Information supplied Start Marker

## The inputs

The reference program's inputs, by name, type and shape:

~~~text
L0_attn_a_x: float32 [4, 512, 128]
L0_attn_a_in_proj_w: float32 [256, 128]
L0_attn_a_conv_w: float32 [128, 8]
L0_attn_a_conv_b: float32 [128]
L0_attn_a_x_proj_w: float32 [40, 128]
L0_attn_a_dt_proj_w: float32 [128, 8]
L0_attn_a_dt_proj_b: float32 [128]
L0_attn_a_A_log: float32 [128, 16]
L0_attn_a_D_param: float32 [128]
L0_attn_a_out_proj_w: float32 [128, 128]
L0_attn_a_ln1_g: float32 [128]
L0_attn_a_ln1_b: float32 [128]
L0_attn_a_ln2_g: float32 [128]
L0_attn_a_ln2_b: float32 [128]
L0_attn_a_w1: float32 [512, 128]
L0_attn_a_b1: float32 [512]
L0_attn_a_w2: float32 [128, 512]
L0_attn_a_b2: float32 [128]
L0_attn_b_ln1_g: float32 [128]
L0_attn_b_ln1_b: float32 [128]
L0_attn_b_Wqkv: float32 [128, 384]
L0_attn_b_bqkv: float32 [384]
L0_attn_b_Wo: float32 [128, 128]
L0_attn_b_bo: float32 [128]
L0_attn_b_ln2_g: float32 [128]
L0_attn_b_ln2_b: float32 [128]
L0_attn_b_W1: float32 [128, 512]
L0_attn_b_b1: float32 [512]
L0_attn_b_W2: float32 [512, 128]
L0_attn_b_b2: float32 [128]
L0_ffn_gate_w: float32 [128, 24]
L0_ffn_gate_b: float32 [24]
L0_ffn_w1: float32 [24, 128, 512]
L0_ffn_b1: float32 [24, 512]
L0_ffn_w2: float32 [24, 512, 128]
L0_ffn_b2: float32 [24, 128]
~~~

Information supplied End Marker

— Exercise directions —
Go through the records and copy each one exactly.

— Your response —
## The inputs

The reference program's inputs, by name, type and shape:

~~~text
L0_attn_a_x: float32 [4, 512, 128]
L0_attn_a_in_proj_w: float32 [256, 128]
L0_attn_a_conv_w: float32 [128, 8]
L0_attn_a_conv_b: float32 [128]
L0_attn_a_x_proj_w: float32 [40, 128]
L0_attn_a_dt_proj_w: float32 [128, 8]
L0_attn_a_dt_proj_b: float32 [128]
L0_attn_a_A_log: float32 [128, 16]
L0_attn_a_D_param: float32 [128]
L0_attn_a_out_proj_w: float32 [128, 128]
L0_attn_a_ln1_g: float32 [128]
L0_attn_a_ln1_b: float32 [128]
L0_attn_a_ln2_g: float32 [128]
L0_attn_a_ln2_b: float32 [128]
L0_attn_a_w1: float32 [512, 128]
L0_attn_a_b1: float32 [512]
L0_attn_a_w2: float32 [128, 512]
L0_attn_a_b2: float32 [128]
L0_attn_b_ln1_g: float32 [128]
L0_attn_b_ln1_b: float32 [128]
L0_attn_b_Wqkv: float32 [128, 384]
L0_attn_b_bqkv: float32 [384]
L0_attn_b_Wo: float32 [128, 128]
L0_attn_b_bo: float32 [128]
L0_attn_b_ln2_g: float32 [128]
L0_attn_b_ln2_b: float32 [128]
L0_attn_b_W1: float32 [128, 512]
L0_attn_b_b1: float32 [512]
L0_attn_b_W2: float32 [512, 128]
L0_attn_b_b2: float32 [128]
L0_ffn_gate_w: float32 [128, 24]
L0_ffn_gate_b: float32 [24]
L0_ffn_w1: float32 [24, 128, 512]
L0_ffn_b1: float32 [24, 512]
L0_ffn_w2: float32 [24, 512, 128]
L0_ffn_b2: float32 [24, 128]
~~~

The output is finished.